Dans le travail il y a une facette de labeur mais cela n’induit pas qu’il s’agisse de souffrance, qui indique la bascule dans le sens symptomatique du terme. Même si travailler coûte, engage, un plaisir peut s’y associer, si la voie libidinale est fluide et non plus inhibée. Or, pour parvenir à cette fluidité, il y a dans un premier temps à mettre à jour les résistances et encombrements. Pour que le désir puisse émerger et s’allier au travail, il y a à éclairer cette dimension subjective de l’être dans son rapport à son désir. Aussi, débuter une psychothérapie sur Paris 10 peut être une possibilité. 
 
Voici ce que pourrait s’entendre, en lieu et place de « quelles souffrances au travail ? » : en souffrance au travail. En souffrance se dit d’une lettre, d’une affaire qui attend d’être réglée. C’est précisément la voie qu’offre la psychanalyse, à savoir s’atteler à régler cette souffrance qui se réactive dans différentes sphères de la vie, qu’il s’agisse du couple, de la vie de famille, des liens amicaux ou encore du travail. Et, pour se faire, l’Œdipe – thématique des derniers colloques du RPH – est la voie à suivre car c’est là l’encombrement libidinal à dénouer pour pouvoir lâcher les amarres, afin de vivre sa vie et non la souffrir. Pour finir sur cette question du travail, voici la fable de Jean de La Fontaine : « Le laboureur et ses enfants »[3].
 
« Travaillez, prenez de la peine :
C’est le fonds qui manque le moins.
Un riche Laboureur, sentant sa mort prochaine,
Fit venir ses enfants, leur parla sans témoins.
Gardez-vous, leur dit-il, de vendre l’héritage
Que nous ont laissé nos parents.
Un trésor est caché dedans.
Je ne sais pas l’endroit ; mais un peu de courage
Vous le fera trouver, vous en viendrez à bout.
Remuez votre champ dès qu’on aura fait l’Oût.
Creusez, fouiller, bêchez ; ne laissez nulle place
Où la main ne passe et repasse.
Le père mort, les fils vous retournent le champ
Deçà, delà, partout ; si bien qu’au bout de l’an
Il en rapporta davantage.
D’argent, point de caché.
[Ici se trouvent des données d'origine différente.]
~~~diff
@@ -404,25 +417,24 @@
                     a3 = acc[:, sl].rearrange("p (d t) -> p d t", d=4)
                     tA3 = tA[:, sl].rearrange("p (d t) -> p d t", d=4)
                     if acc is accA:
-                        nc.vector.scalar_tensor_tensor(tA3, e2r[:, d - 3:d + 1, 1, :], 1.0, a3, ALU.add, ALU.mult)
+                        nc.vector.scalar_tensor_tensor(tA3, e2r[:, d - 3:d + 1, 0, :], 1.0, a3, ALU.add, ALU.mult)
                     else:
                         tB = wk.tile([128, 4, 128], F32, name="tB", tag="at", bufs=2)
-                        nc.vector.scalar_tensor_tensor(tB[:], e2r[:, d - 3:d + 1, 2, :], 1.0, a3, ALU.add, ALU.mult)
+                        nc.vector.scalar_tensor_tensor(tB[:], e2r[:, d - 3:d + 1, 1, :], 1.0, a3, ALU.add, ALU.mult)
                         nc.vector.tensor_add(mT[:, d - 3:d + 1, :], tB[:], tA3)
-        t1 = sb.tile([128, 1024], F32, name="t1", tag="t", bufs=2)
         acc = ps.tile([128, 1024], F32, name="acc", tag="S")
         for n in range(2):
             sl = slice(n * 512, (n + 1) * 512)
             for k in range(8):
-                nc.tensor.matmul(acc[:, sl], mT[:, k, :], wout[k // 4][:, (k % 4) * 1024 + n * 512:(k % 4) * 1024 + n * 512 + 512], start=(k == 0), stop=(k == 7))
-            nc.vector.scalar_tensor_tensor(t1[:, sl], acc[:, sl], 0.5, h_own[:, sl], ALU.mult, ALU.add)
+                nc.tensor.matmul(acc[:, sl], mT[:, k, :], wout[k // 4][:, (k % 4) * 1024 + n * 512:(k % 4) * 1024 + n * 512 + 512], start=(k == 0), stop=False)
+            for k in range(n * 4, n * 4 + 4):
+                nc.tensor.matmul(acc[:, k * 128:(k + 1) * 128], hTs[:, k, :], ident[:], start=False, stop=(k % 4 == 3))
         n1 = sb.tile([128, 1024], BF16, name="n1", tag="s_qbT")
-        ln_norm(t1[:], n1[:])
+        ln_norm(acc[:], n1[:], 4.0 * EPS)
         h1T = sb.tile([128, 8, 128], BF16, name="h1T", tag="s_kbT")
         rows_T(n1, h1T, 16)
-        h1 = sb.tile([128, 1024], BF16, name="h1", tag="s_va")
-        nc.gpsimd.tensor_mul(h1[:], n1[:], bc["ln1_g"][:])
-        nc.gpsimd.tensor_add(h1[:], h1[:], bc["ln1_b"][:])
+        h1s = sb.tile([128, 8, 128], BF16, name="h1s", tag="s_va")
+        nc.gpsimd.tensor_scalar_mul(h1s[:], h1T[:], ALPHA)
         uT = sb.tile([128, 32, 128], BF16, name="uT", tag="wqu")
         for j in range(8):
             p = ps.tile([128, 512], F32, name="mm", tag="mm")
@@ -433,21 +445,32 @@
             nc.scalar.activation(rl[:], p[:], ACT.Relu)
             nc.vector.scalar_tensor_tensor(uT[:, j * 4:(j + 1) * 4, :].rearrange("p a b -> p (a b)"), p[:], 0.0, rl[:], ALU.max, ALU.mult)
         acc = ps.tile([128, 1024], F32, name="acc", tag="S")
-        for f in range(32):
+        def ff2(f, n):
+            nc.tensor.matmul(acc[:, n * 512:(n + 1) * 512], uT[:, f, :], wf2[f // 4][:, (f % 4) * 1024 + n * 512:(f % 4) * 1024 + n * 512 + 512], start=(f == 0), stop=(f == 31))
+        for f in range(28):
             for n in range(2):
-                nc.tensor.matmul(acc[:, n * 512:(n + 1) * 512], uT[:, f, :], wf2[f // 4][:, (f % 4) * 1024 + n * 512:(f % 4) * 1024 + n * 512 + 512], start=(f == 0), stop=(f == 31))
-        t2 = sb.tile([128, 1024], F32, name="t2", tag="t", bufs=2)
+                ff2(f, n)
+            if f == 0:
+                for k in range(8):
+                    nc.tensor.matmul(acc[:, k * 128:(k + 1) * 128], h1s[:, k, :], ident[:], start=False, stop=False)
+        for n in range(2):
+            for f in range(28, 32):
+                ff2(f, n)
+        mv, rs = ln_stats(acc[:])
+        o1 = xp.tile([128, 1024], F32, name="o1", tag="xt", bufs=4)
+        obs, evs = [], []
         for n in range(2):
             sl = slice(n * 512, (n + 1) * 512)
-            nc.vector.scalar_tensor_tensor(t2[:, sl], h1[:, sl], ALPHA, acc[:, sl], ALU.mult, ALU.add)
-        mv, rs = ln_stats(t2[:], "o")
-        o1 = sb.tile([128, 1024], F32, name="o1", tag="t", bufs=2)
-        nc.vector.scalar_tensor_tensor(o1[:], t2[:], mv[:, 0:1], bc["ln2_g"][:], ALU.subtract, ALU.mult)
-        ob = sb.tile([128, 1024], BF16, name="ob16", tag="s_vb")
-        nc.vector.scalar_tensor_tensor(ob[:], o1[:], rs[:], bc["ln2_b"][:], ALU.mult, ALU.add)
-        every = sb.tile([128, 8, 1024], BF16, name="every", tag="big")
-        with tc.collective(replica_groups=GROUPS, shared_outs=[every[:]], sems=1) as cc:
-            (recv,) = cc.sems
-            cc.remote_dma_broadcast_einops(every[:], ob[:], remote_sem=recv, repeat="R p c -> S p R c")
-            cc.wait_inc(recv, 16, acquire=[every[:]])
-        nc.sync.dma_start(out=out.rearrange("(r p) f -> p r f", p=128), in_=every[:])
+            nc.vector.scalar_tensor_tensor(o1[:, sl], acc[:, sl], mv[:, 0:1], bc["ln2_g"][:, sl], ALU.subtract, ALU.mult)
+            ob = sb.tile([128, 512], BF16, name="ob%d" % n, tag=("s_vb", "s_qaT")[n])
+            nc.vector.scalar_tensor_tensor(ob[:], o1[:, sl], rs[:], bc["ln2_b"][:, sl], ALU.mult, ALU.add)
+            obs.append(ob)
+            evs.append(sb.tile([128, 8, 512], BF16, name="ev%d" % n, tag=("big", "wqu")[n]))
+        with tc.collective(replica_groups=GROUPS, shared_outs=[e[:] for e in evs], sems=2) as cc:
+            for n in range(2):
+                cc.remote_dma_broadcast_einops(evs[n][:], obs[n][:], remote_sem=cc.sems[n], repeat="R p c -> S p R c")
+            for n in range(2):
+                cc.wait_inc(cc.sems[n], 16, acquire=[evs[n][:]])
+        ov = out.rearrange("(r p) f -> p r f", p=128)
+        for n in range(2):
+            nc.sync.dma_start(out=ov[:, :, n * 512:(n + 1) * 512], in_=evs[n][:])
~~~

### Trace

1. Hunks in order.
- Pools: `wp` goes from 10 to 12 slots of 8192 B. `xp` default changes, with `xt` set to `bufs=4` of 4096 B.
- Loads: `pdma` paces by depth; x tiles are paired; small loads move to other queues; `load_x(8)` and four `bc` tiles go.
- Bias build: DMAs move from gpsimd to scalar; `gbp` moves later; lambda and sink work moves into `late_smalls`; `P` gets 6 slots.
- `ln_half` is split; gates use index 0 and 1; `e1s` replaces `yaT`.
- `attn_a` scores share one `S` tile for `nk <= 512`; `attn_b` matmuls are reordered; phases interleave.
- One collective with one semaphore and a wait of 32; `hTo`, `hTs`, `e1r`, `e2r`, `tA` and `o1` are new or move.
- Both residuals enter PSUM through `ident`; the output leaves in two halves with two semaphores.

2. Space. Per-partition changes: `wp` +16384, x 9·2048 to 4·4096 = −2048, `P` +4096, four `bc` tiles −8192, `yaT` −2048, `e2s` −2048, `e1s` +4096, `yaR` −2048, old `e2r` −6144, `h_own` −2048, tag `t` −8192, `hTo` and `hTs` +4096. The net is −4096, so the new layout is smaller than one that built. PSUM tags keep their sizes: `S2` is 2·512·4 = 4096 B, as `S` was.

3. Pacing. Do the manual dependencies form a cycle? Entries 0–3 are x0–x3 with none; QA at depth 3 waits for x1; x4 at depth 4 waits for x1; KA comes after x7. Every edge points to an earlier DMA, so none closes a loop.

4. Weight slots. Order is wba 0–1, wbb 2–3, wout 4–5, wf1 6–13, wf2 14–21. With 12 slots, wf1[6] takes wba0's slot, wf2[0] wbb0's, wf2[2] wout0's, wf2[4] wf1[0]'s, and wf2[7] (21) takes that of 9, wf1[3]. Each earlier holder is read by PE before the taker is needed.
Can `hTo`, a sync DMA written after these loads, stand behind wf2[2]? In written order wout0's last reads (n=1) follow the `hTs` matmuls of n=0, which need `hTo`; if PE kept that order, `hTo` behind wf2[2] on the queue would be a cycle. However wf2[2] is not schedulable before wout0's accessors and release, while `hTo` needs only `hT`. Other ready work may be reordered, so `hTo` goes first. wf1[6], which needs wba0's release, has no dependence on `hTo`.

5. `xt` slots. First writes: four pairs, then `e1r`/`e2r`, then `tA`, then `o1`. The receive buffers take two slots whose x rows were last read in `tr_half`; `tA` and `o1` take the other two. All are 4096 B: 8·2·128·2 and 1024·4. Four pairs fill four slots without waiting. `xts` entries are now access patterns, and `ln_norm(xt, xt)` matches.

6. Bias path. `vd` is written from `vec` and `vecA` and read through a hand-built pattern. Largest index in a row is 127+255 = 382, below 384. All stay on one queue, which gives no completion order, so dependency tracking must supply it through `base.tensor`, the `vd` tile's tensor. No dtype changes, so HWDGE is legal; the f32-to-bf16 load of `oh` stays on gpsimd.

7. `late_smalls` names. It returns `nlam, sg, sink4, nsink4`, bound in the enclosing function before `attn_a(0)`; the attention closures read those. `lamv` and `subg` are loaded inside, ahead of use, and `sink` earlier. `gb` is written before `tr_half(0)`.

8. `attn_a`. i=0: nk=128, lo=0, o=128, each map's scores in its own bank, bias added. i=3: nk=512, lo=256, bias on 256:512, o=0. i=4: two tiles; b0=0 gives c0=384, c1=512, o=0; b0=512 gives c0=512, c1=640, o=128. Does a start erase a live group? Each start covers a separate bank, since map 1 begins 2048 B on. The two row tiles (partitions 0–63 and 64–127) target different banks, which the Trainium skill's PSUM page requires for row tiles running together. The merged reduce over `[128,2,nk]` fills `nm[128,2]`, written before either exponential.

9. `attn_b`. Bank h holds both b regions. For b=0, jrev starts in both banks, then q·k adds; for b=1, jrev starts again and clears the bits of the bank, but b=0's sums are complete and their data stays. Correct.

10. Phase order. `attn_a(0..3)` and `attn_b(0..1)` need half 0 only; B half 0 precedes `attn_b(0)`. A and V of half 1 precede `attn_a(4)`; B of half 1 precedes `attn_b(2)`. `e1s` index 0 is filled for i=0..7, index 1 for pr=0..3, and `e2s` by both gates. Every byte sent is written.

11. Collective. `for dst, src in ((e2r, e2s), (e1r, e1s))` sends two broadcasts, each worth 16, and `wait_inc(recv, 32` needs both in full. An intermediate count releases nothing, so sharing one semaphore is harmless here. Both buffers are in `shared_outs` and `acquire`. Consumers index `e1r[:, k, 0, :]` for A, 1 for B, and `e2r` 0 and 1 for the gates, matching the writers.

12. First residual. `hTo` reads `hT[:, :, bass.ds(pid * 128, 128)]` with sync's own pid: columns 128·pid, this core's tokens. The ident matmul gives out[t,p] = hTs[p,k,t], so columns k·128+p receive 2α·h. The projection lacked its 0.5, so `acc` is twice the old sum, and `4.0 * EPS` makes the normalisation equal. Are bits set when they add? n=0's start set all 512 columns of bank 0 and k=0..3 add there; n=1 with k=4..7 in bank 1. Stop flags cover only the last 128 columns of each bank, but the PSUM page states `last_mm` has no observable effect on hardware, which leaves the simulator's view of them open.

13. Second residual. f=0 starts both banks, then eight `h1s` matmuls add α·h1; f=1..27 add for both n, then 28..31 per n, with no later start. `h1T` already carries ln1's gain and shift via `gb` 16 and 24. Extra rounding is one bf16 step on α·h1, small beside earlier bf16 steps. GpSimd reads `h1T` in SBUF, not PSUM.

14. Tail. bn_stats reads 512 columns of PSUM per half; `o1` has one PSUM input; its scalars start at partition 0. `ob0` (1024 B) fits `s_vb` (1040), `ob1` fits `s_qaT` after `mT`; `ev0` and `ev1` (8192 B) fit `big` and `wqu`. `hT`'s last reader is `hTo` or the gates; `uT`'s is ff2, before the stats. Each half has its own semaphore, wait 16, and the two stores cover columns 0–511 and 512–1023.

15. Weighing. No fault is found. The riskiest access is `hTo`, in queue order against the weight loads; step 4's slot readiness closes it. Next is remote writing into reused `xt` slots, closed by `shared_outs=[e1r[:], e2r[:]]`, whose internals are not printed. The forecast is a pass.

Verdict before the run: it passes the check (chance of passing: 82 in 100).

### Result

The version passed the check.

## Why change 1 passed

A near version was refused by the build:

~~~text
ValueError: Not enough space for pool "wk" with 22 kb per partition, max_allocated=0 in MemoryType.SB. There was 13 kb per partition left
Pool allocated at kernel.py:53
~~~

Mais le père fut sage
De leur montrer avant sa mort
Que le travail est un trésor. »
 
 

Références bibliographiques :

 
Freud, S. (1915-17). Leçons d’introduction à la psychanalyse, XXVIIIe leçon – La thérapie analytique, in Œuvres Complètes, Vol. XIV, PUF, Paris 2000.
 
 
 
 
[1] C’est en ce point que depuis plusieurs années, Fernando de Amorim propose un dispositif, la Consultation Publique de Psychanalyse (CPP), afin de permettre aux personnes en souffrance, quels que soient leurs moyens financiers, de rencontrer un psychothérapeute ou un psychanalyste. Ce, afin d’éclairer cette souffrance et surtout s’approcher de son désir à partir duquel construire une façon de vivre sa vie et non plus la souffrir.
[2] Freud, S. (1915-17). Leçons d’introduction à la psychanalyse, XXVIIIe leçon – La thérapie analytique, in Œuvres Complètes, Vol. XIV, PUF, Paris 2000, p. 476.